Articles
New Bike Commuter? Three Tips for Safer Riding
By Bill Thorness, BikingPugetSound.com
If you head to work on your bike this month, you may notice a few more cyclists on the road. Wait, make that a few thousand more. Cascade Bicycle Club estimates that 21,000-22,000 people will give the two-wheeled commute a try in May, up from daily counts of 6,000 in winter and maybe 14,000 in summer.
People just trying it might heed the lessons of Chris Cameron, CBC director of bicycle commuting.
“Learn how to ride differently,” he says, citing three key ways: become traffic, don’t get hooked by a turn and keep your head up.
“Instead of being sort of a side-show or an accessory to traffic, now I become traffic,” says Cameron, who’s taught commuting to 3,500 people in the last two years. “I used to ride next to cars, or ride on the white line on the shoulder.” He thought doing that would keep him out of the way of cars. But, he says, drivers don’t have a very good idea of how close they are to cyclists, which means riders need to act more like a car and actually take up more of the road.
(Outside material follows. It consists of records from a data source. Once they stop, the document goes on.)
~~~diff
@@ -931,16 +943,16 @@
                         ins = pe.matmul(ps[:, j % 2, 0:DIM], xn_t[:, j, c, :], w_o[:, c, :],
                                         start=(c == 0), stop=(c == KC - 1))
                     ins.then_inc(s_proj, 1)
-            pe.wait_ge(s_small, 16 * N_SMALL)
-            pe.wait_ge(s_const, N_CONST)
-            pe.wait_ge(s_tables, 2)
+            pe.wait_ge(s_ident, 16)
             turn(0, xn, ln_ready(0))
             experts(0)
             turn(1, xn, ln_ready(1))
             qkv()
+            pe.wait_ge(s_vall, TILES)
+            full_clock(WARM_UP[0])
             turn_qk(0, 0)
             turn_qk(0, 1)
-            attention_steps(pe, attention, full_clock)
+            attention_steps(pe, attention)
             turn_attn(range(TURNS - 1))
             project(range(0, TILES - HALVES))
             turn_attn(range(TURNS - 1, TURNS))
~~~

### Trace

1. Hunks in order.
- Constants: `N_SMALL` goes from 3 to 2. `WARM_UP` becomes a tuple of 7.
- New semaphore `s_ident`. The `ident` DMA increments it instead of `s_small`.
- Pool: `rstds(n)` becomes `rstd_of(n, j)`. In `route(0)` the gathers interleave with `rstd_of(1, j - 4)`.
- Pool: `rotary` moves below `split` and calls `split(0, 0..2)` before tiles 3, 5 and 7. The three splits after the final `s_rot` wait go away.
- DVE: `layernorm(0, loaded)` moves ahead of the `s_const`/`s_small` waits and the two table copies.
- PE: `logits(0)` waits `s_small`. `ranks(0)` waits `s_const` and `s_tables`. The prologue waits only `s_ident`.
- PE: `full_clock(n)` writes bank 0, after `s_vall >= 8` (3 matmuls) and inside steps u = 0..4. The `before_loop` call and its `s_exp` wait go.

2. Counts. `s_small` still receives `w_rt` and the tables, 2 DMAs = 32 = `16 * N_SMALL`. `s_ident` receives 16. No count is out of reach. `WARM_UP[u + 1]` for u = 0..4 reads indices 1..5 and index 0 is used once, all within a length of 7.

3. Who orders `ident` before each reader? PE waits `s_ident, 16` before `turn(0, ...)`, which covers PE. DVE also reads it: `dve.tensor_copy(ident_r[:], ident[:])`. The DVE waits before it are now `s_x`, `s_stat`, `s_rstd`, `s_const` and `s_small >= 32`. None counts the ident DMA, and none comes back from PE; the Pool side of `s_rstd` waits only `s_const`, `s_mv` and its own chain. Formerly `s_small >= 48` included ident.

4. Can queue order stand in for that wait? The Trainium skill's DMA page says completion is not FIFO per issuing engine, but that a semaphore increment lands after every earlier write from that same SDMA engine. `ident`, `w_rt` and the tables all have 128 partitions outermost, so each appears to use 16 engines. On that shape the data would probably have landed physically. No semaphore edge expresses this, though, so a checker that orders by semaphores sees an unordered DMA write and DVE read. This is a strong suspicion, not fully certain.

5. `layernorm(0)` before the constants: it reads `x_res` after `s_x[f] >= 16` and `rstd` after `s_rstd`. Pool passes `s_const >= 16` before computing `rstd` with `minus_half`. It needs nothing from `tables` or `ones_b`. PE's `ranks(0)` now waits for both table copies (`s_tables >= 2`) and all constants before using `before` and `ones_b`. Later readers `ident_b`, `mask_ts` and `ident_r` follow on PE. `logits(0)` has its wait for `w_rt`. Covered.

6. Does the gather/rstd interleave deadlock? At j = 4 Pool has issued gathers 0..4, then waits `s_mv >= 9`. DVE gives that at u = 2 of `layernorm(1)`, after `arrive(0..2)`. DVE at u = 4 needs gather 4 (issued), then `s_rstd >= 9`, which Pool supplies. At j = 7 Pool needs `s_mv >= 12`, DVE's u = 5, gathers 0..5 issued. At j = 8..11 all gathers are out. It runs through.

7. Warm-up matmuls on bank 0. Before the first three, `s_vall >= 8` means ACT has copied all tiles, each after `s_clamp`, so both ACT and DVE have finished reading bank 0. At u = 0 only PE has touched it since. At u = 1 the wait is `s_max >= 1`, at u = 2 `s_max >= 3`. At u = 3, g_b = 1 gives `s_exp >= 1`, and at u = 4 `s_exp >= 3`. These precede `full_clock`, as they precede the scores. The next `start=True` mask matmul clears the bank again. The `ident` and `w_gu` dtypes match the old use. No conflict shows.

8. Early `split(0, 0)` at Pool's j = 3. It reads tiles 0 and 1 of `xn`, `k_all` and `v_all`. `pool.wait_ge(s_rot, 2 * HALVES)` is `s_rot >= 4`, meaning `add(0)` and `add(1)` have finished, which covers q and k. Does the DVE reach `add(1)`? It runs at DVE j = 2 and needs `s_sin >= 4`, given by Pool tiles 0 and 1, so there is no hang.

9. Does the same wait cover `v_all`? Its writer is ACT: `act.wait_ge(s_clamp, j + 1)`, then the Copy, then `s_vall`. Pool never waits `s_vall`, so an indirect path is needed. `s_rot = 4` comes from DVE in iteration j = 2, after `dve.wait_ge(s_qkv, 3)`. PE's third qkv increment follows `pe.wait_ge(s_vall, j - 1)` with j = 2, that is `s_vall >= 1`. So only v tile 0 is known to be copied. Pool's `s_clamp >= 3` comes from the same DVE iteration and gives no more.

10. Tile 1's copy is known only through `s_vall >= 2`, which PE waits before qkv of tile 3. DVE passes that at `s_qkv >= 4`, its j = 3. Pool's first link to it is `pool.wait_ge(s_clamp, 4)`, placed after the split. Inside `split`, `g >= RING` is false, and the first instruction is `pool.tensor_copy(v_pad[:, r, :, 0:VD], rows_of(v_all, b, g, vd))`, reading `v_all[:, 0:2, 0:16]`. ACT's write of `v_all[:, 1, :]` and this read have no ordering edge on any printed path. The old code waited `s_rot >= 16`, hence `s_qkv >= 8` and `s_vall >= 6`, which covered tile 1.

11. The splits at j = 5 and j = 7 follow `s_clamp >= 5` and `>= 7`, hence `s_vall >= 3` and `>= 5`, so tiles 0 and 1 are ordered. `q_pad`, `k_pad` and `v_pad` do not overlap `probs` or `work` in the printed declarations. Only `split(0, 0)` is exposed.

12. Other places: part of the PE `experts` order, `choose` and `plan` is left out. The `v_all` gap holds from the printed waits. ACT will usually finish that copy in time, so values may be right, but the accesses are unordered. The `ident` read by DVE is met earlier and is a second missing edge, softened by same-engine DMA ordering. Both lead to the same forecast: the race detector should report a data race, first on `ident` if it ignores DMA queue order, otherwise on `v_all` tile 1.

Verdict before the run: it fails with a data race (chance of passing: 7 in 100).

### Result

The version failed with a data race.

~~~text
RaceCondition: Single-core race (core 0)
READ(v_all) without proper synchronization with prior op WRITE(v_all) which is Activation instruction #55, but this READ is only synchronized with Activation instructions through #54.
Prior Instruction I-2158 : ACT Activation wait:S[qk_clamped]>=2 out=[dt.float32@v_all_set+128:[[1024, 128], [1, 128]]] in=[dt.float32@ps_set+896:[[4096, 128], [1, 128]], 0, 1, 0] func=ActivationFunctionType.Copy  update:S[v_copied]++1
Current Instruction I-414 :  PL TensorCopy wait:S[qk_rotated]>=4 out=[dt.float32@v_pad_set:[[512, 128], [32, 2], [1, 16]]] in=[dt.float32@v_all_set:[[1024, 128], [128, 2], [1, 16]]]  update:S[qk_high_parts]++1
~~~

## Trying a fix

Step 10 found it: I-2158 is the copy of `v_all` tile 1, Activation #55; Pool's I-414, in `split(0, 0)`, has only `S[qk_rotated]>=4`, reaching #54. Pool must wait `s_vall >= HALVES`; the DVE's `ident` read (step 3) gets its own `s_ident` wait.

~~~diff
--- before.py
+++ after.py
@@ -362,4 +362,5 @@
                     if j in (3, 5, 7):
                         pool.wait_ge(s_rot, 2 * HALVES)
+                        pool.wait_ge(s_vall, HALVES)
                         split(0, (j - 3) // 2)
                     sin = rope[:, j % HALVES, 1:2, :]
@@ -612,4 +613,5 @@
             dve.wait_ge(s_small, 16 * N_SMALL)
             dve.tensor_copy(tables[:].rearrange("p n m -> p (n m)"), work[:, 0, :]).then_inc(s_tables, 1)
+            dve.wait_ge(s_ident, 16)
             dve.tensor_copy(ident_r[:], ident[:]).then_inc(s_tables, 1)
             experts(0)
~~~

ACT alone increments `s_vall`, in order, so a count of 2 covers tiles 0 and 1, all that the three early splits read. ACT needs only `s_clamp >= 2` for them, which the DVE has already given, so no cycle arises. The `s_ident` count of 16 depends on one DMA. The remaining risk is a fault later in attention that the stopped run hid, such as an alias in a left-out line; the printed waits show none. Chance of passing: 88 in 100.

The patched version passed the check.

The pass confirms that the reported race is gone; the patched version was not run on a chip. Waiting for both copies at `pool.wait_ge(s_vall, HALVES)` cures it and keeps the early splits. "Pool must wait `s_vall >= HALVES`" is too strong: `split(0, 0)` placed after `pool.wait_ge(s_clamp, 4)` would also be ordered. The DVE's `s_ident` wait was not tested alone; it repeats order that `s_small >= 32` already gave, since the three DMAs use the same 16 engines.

“What I do now is ride in the first third of the lane, where the passenger car wheel is in the lane.” Doing so will force the vehicle to go around you.
Second tip: avoid the hook.
“The most common crash is the right-hand or left-hand hook,” he says. “What I do to negate that completely is I go up to the intersection in the middle of the lane. People aren’t going to go around me because they can’t.” Ignore the occasional horn and get over the idea that you’re holding up traffic. It’s a small price to pay to avoid the most predictable injury situation.
He also advises scanning the road farther ahead than you’d think. “Look 50 to 100 feet down the road, depending on how fast you’re going,” he says. “Most people, our gaze will go down, 20 or 10 feet in front of us at times, and you can’t see potholes until it’s too late, or detritus, and certainly not traffic turning in front of you. Fifty to 100 feet away, you have time to decide and you can pull yourself out of danger.”
Cameron says these tips will help even veteran bike commuters, who tell him using his advice “makes a big difference.”